After we have placed our online order, we will expect speedy and reliable delivery, and very likely that will come from one of the US companies – FedEx, UPS or XPO – who together have more than 15,000 lorries and vans in the UK. All three enterprises have grown fast, turbo-charged by Covid-19, which prompted an upward lurch in home shopping. These three have expanded by buying up their rivals, taking over TNT, Lynx Express, ANC and Kuehne + Nagel’s UK operations. They exploit economies of scale and are indispensable to the large corporations, which need a single, trusted supplier so that they can track their goods precisely. This demand for accurate and real-time data on deliveries is squeezing out smaller local companies, who cannot afford to set up such systems. Any remaining locals are mostly ‘bottom feeders’ picking up scraps of low-value business. During the Covid period, one of the few remaining independent carriers, Hermes, which delivers more than a tenth of all UK parcels, was snapped up by Advent, a private equity company from Massachusetts, and the carrier was renamed ‘Evri’.13 With all this extra stuff being shipped to us we might want to use self-storage, and maybe go to the world’s biggest self-storage company, Public Storage of California, which controls Shurgard, a market leader in the UK. In other forms of storage, Iron Mountain of Massachusetts is easily the biggest UK supplier to the £1 billion-a-year paper-archive industry, but the most rapidly growing form of storage, data in the ‘cloud’, has no British suppliers – that market has been sewn up by the US tech giants.
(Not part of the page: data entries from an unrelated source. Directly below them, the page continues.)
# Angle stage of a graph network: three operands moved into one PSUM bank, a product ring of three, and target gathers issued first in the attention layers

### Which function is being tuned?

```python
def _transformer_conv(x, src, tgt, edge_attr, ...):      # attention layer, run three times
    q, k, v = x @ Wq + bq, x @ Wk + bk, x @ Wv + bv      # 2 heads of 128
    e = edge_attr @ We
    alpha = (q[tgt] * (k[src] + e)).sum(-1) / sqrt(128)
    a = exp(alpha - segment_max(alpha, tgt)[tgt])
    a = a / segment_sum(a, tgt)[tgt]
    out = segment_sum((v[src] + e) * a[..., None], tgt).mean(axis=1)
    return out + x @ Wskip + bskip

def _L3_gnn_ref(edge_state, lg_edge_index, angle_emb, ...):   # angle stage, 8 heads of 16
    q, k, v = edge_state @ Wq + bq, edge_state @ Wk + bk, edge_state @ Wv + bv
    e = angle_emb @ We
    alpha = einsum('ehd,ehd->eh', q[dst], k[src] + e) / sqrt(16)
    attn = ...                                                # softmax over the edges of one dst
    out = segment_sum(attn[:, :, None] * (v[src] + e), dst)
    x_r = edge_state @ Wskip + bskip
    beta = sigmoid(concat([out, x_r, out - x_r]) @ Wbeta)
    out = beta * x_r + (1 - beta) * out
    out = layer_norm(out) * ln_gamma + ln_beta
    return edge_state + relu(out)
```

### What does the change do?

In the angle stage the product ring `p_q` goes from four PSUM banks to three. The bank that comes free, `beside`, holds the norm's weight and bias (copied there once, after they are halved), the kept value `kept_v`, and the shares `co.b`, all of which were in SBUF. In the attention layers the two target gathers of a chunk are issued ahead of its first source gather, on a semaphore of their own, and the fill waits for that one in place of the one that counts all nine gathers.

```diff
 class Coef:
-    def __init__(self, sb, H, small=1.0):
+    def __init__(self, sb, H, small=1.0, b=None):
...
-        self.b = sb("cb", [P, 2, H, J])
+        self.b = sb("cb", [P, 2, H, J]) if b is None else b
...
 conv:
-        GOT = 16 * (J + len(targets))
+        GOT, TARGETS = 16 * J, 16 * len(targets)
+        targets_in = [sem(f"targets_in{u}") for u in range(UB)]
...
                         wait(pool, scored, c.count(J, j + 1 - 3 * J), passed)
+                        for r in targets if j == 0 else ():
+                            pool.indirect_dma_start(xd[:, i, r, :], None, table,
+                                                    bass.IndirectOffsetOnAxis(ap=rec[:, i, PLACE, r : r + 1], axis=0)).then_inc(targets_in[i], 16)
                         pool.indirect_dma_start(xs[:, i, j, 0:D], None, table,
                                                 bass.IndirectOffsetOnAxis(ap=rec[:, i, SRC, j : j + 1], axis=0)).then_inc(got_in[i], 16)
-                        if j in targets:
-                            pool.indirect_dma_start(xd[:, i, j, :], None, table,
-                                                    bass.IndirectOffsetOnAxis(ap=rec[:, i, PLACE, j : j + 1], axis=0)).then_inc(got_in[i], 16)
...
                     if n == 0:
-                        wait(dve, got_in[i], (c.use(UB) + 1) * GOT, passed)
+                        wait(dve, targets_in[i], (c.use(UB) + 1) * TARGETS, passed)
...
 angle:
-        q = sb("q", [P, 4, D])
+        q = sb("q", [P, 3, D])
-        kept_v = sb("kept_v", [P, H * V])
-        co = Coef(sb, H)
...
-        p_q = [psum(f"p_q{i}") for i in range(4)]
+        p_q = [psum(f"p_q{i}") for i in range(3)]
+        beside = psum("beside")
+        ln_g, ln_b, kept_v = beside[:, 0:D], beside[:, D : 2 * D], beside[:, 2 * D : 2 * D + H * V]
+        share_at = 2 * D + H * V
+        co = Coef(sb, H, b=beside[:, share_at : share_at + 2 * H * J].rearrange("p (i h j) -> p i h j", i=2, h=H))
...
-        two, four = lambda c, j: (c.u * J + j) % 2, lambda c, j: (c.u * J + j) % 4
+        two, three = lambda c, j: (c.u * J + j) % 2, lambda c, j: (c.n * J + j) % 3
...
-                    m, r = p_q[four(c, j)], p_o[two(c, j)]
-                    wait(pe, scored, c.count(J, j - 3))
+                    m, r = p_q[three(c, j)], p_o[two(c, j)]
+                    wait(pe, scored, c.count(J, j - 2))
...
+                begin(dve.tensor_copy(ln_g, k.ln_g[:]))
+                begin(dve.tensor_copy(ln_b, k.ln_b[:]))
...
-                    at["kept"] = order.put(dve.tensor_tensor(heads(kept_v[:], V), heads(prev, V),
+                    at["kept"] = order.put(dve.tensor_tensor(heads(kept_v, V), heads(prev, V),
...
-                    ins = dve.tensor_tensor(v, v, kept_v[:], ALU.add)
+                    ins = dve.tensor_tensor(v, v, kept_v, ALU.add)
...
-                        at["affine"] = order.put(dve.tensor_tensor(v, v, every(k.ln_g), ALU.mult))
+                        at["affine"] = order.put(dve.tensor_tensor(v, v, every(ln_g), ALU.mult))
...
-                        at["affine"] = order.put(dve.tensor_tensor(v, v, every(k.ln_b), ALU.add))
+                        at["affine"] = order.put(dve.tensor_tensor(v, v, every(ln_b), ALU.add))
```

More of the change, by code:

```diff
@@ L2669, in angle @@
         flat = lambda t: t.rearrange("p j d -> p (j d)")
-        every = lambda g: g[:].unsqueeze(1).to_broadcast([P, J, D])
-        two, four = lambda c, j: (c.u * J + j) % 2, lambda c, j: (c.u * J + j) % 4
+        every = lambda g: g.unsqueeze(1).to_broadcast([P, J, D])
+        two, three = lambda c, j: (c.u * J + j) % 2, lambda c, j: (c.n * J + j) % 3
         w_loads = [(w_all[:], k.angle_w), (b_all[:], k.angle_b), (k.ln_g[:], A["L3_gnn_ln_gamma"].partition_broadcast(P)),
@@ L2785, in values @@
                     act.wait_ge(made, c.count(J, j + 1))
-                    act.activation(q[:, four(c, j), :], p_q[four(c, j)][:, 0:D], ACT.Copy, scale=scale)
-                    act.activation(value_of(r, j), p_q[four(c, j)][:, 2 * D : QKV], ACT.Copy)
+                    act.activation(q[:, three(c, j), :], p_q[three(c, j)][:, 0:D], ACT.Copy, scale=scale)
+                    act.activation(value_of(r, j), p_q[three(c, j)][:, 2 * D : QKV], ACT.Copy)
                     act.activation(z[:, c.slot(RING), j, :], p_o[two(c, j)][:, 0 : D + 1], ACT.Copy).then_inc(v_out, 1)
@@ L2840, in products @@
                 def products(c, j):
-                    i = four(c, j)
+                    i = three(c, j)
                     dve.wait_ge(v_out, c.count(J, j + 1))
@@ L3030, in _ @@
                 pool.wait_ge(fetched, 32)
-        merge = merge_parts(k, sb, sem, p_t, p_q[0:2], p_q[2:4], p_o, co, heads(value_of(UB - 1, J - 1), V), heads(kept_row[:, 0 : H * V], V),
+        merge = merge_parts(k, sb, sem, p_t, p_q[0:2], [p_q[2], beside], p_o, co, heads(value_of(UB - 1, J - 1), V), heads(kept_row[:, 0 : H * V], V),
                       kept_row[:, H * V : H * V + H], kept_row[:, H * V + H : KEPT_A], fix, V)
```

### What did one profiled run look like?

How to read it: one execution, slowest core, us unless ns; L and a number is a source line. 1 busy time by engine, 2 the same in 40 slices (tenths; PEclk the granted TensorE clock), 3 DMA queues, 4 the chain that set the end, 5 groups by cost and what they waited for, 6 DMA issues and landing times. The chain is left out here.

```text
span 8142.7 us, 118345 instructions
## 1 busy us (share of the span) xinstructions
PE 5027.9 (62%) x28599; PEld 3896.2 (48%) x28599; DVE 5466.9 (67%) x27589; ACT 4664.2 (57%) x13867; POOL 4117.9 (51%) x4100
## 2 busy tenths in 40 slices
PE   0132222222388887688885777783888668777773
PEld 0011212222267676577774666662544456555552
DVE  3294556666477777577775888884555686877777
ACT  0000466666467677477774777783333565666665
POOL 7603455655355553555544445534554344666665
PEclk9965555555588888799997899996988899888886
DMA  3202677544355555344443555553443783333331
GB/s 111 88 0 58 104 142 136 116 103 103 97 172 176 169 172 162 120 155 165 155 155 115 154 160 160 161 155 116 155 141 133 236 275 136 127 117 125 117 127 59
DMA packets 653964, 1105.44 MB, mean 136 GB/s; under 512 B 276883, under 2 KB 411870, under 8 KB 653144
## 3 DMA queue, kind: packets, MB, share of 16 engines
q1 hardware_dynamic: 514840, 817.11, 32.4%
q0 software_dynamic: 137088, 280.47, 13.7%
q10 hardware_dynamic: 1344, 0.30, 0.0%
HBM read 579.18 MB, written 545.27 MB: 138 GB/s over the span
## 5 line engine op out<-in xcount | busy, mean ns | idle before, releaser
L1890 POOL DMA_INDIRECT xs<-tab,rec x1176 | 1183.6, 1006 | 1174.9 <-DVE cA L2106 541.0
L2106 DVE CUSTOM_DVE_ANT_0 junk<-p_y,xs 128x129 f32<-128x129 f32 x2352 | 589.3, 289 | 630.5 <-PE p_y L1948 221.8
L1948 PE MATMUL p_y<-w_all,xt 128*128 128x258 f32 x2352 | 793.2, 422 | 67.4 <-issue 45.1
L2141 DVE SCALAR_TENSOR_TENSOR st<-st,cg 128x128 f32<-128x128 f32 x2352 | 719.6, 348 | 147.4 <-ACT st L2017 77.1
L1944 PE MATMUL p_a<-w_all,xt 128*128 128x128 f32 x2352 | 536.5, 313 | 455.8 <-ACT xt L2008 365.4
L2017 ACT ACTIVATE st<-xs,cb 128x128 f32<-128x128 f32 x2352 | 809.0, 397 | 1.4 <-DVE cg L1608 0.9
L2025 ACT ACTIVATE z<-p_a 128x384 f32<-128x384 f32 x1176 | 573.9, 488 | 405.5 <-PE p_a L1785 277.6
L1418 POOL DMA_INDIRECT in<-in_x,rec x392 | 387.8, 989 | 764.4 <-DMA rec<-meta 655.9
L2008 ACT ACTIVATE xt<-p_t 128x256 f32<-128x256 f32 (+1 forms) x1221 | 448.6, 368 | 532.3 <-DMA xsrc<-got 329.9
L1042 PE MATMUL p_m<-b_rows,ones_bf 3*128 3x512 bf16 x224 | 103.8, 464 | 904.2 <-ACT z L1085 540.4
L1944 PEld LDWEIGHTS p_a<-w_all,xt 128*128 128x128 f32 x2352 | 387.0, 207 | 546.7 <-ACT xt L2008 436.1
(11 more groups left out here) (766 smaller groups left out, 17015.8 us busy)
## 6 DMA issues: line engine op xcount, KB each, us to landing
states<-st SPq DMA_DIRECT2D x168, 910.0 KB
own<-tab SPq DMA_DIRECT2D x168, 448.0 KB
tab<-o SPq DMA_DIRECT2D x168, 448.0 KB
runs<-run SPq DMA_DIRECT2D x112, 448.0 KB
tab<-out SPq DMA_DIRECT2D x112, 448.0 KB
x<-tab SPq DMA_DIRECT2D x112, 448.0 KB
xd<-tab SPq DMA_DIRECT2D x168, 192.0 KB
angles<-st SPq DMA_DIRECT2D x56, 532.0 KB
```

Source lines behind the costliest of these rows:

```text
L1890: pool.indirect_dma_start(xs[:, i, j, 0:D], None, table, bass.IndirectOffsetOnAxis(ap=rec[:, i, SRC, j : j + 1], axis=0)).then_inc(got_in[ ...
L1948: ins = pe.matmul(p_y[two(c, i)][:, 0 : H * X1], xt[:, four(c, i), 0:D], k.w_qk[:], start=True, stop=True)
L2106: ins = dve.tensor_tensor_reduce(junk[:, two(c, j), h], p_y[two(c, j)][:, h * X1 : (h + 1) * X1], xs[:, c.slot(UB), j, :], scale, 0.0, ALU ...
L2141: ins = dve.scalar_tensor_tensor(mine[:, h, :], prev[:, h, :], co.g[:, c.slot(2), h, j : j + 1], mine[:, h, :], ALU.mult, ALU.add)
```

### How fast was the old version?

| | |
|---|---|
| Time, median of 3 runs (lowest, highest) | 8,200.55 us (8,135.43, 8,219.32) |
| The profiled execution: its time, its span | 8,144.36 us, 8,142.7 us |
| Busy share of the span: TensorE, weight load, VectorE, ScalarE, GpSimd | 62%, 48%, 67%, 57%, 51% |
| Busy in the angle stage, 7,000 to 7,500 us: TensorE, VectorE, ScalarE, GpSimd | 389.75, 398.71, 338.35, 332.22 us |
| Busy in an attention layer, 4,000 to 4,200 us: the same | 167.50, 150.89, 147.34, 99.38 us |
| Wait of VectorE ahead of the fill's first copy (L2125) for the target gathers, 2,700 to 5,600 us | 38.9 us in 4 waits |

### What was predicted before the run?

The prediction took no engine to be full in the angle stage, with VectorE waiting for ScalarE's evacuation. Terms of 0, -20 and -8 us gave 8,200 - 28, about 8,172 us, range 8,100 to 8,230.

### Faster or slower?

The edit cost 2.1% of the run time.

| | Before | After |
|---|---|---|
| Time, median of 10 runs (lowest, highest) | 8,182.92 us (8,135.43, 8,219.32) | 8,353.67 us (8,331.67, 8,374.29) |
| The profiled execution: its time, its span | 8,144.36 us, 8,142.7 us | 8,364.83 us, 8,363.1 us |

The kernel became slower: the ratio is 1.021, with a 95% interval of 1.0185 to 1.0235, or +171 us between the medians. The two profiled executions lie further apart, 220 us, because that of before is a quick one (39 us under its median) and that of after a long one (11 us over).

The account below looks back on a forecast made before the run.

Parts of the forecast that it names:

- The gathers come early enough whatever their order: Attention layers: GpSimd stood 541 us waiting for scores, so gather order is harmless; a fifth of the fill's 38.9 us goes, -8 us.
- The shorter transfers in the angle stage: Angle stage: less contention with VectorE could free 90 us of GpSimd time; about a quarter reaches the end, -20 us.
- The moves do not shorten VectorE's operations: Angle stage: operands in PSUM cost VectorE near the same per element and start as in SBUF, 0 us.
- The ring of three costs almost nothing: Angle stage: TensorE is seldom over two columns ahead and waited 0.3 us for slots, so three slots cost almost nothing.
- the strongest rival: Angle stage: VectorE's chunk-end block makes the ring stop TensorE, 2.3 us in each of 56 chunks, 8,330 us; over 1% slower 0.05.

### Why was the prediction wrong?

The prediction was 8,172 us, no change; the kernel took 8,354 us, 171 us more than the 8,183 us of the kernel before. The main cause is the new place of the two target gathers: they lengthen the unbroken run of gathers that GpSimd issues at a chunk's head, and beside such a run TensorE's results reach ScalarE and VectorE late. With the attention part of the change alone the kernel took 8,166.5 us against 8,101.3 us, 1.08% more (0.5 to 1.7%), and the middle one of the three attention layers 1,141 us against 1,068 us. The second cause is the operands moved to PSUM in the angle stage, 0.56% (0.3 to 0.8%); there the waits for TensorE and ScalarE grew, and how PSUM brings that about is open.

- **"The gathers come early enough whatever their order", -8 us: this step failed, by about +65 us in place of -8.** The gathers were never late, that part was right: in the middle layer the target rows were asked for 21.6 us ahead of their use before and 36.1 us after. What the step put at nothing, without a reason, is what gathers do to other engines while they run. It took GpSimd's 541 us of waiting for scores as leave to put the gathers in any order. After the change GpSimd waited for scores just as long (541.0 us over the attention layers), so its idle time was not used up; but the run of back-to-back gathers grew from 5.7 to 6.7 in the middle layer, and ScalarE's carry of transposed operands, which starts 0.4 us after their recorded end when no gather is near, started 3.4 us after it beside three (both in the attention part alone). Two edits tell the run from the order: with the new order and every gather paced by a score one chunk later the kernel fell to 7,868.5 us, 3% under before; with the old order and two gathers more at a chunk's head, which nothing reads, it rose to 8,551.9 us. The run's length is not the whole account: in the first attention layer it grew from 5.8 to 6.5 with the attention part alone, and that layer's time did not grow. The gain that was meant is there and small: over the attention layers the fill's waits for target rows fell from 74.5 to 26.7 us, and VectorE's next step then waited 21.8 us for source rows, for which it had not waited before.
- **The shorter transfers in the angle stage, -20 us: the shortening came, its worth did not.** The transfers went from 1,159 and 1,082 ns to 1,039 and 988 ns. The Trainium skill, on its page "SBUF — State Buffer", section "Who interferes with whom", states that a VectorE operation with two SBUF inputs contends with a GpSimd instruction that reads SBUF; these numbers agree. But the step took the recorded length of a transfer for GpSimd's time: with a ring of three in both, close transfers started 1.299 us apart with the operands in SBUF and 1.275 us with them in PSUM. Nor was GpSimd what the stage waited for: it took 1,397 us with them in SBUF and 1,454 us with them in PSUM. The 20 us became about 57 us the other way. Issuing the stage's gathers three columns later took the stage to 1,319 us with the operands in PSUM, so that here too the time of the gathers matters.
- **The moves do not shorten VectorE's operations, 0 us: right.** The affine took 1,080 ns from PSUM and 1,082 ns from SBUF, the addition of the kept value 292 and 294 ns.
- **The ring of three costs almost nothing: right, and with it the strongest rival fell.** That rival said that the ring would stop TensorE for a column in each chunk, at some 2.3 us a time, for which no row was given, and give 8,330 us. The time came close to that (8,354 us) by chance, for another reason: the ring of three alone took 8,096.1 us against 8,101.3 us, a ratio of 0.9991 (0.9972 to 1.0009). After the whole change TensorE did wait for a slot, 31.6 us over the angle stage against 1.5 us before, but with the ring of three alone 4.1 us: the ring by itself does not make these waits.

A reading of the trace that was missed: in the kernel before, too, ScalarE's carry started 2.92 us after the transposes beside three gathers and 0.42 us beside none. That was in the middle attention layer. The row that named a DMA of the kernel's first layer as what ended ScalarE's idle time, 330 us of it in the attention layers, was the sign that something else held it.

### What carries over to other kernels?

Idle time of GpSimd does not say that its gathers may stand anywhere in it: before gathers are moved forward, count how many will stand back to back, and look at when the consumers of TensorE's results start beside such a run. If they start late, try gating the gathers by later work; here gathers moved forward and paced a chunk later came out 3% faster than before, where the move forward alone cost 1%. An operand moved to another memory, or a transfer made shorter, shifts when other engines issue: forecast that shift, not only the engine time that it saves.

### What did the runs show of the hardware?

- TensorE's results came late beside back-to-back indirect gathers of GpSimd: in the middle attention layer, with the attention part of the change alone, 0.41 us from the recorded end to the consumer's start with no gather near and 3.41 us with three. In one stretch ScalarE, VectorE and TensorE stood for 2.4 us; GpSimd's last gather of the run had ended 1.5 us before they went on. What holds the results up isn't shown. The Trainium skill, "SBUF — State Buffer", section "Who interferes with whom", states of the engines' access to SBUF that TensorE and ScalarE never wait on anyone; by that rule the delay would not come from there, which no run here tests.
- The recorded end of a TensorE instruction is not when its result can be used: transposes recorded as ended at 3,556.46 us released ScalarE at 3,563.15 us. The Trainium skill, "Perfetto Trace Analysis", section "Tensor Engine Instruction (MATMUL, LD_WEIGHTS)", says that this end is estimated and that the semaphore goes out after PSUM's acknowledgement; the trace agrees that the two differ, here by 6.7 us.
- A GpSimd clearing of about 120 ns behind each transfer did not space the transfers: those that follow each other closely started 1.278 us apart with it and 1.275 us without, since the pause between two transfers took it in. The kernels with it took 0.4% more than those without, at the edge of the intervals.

After the business of shopping is finished, we watch an on-demand video service, most likely from one of the US media giants: Disney, Netflix, Amazon Prime, Apple TV or Now/Sky. The biggest, Netflix, has almost 17 million UK subscribers – historically invoiced every month from the Netherlands, taking advantage of low tax rates.14 The others are all growing strongly too: during the Covid period 60 per cent of consumers signed up for a new streaming service. Alternatively, we might play computer games, along with two-thirds of the population. Gamers are almost equally likely to be men or women, and gaming is such big business (more than £7 billion a year) that in the UK it generates twice the revenue of the combined income from the music, movie and theatre industries.15 On the other side of the screen from the gamers, the majority of suppliers are American, including Microsoft, Apple, Amazon and Epic Games of North Carolina. Their software engineers make games which are highly addictive, and players have to pay extra for ‘in-app purchases’, so although an initial purchase may be for only 60 per cent of a game, extra features will cost more. One outstanding company in the sector is Steam, based in Bellevue, Washington State, which created the best place to find new games. Thousands of creators add more than 14,000 new games each year and generate a handsome royalty for the company.16 It is almost the perfect business model: with no physical delivery needed, no development costs and worldwide reach, the business produces a torrent of cash. So, like many other US companies in the UK, it has become the indispensable marketplace where buyers and sellers meet: the toll bridge over which all must cross. And, in common with hundreds of US companies operating in the UK, they pay minimal tax: historically Steam’s sales have often been routed through Luxembourg.17
Or perhaps we are tired of games and want to go to a real event, for which we get out our laptop, probably made by Dell of Texas or Apple of California, and find we have received an email from Mailchimp of Georgia inviting us to sign up through Eventbrite of San Francisco. We get the confirmation email back via Google’s Gmail or Microsoft’s Outlook. Indeed, their programs have become so entrenched that many of the UK government’s own online forms offer no option except to make submissions on Adobe or Microsoft products (from San Jose, California, and Redmond, Washington, respectively); signing of documents often demands the use of DocuSign (San Francisco) or one of the handful of its US competitors. This entrenchment of programs extends to complying with HMRC’s ongoing paperless project, ‘Making Tax Digital’, with the result that there is no realistic alternative to using US software. In the larger market of business software, 90 per cent comes from the US West Coast and, to use it, UK companies spend more than £20 billion annually. Putting this in perspective, that equates to more than £700 a year for every British household.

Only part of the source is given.